Politics & the Nation
- Warren Buffet and Bill Gates are in India
- Billionaire investor Warren Buffett said he is looking forward to using the enormous cash pile of flagship firm Berkshire Hathaway to acquire companies in India, which he described as a large, and not an emerging, market.
- The Omaha, Nebraska-based Berkshire has made two large acquisitions in the past one year, buying chemicals additive firm Lubrizol for about $9 billion a few days ago and railroad firm Burlington Northern Santa Fe for about $26.5 billion last year. The cash pile on its books is estimated at $38.2 billion.
- Buffett will also use the India visit to join his billionaire friend and Microsoft founder Bill Gates on a mission to push wealthy Indians to pledge money for a global philanthropic drive called the ‘Giving Pledge’.
- Buffett begins his maiden India trip with a visit to metal-cutting tools maker TaeguTec India Pvt Ltd—his only investment in the country till date—on Wednesday. His other major India connection is the recent tie-up with Bajaj Allianz to sell auto insurance policies.
- On Thursday, after wrapping up his Bangalore visit, Buffett will fly to Delhi, where he will hold a joint press conference with Gates and then speak with some leading Later, in the afternoon, he is expected to meet Prime Minister Manmohan Singh.
- ED finds Hasan Ali links with politicians and babus
- The Enforcement Directorate has found Pune-based stud farm owner Hasan Ali Khan has links with middle level politicians and bureaucrats. Some of these politicians are believed to be from as far as Bihar.
- Khan, accused of stashing away black money worth $8 billion in Swiss banks, is being interrogated by ED under the Prevention of Money Laundering Act, or PMLA, and Foreign Exchange Management Act, or Fema. His custodial remand, which came to an end on Monday, was extended by three days by the Supreme Court.
- Zero rating of taxes explained
- A country does not export its taxes and, hence, exports would be zero-rated under GST. This means the final product or service will be spared tax, and taxes paid on all inputs refunded.
- The above explanation may sound a little confusing to the uninitiated in taxation. Let’s try a bit. Suppose there is a series of transactions before a commodity is exported. Under GST, at every stage of this series, tax has to be levied, duly deducting whatever tax is paid on the purchase value. When the commodity is finally exported, there is no tax on the sale; but the exporter would have paid taxes on his purchases. When we say exports are zero rated, what it means is that the exporter has to be refunded the tax paid by him on his purchases which were exported out of the country.
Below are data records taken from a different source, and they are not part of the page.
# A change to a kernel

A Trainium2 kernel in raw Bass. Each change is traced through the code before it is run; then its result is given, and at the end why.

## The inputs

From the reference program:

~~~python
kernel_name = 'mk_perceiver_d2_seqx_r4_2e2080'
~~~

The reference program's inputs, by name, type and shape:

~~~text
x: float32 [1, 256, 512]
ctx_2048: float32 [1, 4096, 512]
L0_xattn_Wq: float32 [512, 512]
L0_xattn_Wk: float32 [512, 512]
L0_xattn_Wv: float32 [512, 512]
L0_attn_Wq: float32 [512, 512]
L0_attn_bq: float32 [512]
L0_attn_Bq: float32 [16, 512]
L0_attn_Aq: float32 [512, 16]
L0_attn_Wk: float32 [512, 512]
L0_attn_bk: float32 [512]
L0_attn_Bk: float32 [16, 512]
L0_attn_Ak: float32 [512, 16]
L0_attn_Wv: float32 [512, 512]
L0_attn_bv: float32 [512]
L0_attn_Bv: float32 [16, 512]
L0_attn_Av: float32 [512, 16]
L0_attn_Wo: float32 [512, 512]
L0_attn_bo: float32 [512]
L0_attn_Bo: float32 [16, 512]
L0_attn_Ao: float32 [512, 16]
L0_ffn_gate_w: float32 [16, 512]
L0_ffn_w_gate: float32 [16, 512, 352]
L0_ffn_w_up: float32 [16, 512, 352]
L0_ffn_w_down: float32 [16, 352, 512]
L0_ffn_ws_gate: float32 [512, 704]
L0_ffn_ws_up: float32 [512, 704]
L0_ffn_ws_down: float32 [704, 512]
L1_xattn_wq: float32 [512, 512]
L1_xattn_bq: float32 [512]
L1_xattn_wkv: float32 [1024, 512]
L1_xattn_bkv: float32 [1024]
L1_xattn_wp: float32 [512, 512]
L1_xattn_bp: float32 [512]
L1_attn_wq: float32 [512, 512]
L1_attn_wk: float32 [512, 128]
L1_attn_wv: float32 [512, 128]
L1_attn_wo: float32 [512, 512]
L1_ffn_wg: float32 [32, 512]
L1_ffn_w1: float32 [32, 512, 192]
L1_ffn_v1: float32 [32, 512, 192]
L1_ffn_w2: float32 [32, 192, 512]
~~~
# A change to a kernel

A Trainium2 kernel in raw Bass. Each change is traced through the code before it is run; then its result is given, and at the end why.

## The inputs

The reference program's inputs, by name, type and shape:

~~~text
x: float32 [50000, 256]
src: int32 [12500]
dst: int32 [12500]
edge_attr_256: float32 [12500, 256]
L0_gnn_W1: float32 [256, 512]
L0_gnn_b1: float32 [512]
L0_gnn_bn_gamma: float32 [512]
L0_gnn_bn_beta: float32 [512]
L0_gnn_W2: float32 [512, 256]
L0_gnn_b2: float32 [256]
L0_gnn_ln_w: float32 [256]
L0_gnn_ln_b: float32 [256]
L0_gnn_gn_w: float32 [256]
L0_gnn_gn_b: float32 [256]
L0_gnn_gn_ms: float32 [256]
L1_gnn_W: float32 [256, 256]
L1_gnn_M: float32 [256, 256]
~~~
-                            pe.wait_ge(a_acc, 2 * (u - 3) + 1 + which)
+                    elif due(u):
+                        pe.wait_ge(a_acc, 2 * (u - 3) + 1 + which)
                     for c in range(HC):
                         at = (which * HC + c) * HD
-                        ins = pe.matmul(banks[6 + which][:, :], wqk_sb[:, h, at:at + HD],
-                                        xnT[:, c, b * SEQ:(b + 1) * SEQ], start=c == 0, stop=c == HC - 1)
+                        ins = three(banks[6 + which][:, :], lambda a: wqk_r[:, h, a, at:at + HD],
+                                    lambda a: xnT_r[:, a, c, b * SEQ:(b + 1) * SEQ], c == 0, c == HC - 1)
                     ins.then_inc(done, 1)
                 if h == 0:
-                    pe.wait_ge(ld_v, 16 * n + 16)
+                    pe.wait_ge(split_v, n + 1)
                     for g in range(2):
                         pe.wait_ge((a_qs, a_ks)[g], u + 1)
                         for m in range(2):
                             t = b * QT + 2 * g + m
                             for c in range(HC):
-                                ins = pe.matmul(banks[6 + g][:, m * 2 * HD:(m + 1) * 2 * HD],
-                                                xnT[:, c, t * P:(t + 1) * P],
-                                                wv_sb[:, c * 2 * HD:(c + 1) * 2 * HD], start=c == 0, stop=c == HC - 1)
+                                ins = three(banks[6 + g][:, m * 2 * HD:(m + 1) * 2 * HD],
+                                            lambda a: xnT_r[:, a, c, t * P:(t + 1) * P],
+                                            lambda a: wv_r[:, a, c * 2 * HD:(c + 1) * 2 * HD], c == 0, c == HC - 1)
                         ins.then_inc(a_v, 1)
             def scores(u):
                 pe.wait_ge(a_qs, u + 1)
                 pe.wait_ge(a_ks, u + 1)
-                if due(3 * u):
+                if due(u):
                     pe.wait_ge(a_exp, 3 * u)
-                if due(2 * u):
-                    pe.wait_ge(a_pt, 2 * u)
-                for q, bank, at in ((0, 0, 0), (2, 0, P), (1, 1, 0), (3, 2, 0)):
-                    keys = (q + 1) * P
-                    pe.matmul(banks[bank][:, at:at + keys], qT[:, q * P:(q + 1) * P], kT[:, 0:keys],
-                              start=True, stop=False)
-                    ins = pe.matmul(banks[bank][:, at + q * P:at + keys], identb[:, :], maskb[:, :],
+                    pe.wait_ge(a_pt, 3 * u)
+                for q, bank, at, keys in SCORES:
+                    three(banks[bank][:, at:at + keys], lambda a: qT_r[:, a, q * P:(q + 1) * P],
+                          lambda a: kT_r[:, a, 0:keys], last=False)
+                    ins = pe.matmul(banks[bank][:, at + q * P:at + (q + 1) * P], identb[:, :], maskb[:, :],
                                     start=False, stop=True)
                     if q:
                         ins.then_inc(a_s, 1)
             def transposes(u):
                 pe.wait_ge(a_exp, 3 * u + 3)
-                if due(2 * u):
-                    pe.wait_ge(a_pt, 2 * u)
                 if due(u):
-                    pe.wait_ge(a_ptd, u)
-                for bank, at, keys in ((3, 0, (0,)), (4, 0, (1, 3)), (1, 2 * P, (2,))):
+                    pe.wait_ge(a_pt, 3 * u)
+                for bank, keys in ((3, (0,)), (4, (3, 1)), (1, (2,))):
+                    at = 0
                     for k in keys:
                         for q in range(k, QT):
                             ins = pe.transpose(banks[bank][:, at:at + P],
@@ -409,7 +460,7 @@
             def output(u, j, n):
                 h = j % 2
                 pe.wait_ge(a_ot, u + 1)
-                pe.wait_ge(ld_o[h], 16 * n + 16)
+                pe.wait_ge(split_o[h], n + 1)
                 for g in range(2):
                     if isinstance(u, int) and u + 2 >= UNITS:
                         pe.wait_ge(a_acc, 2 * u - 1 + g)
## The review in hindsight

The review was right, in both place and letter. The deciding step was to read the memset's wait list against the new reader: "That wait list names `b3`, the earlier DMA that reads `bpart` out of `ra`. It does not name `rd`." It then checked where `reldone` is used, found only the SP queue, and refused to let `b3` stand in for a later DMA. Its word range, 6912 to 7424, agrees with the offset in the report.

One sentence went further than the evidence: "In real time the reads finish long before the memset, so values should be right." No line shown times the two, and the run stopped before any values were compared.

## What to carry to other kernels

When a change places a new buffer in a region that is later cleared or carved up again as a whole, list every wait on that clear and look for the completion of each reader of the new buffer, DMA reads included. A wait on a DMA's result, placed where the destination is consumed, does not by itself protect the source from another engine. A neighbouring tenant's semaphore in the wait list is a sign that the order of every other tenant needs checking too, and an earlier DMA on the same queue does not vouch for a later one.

- Some very good thoughts on chasing black money
- Look at this face off column in today's ET. Worth a read. Should not miss it.
- Some interesting snippets about our healthcare
- According to NSO estimates, upto 79% cost of healthcare in rural areas is due to the cost of medicines and this situation is further compounded by the fact that 78% of the total expenditure on the healthcare is out of pocket with 65% of the Indian population, as per WHO estimates, not having access to modern health care.
- Various state governments spend only between 8% and 30% of health expenditure on drugs, thereby leaving patients with little choice but to buy expensive drugs from the market.
- GST Bill introduced in Parliament
- State governments will enjoy virtual veto power on matters concerning the proposed goods and services tax, with the Centre ceding ground to opposition-ruled states on the Constitutional Amendment Bill in an attempt to build consensus in Parliament. The legislation stipulates that every decision of the goods and services council, a joint decision making body of states and Centre, must be supported by all the members present, giving every state the power to block a proposal.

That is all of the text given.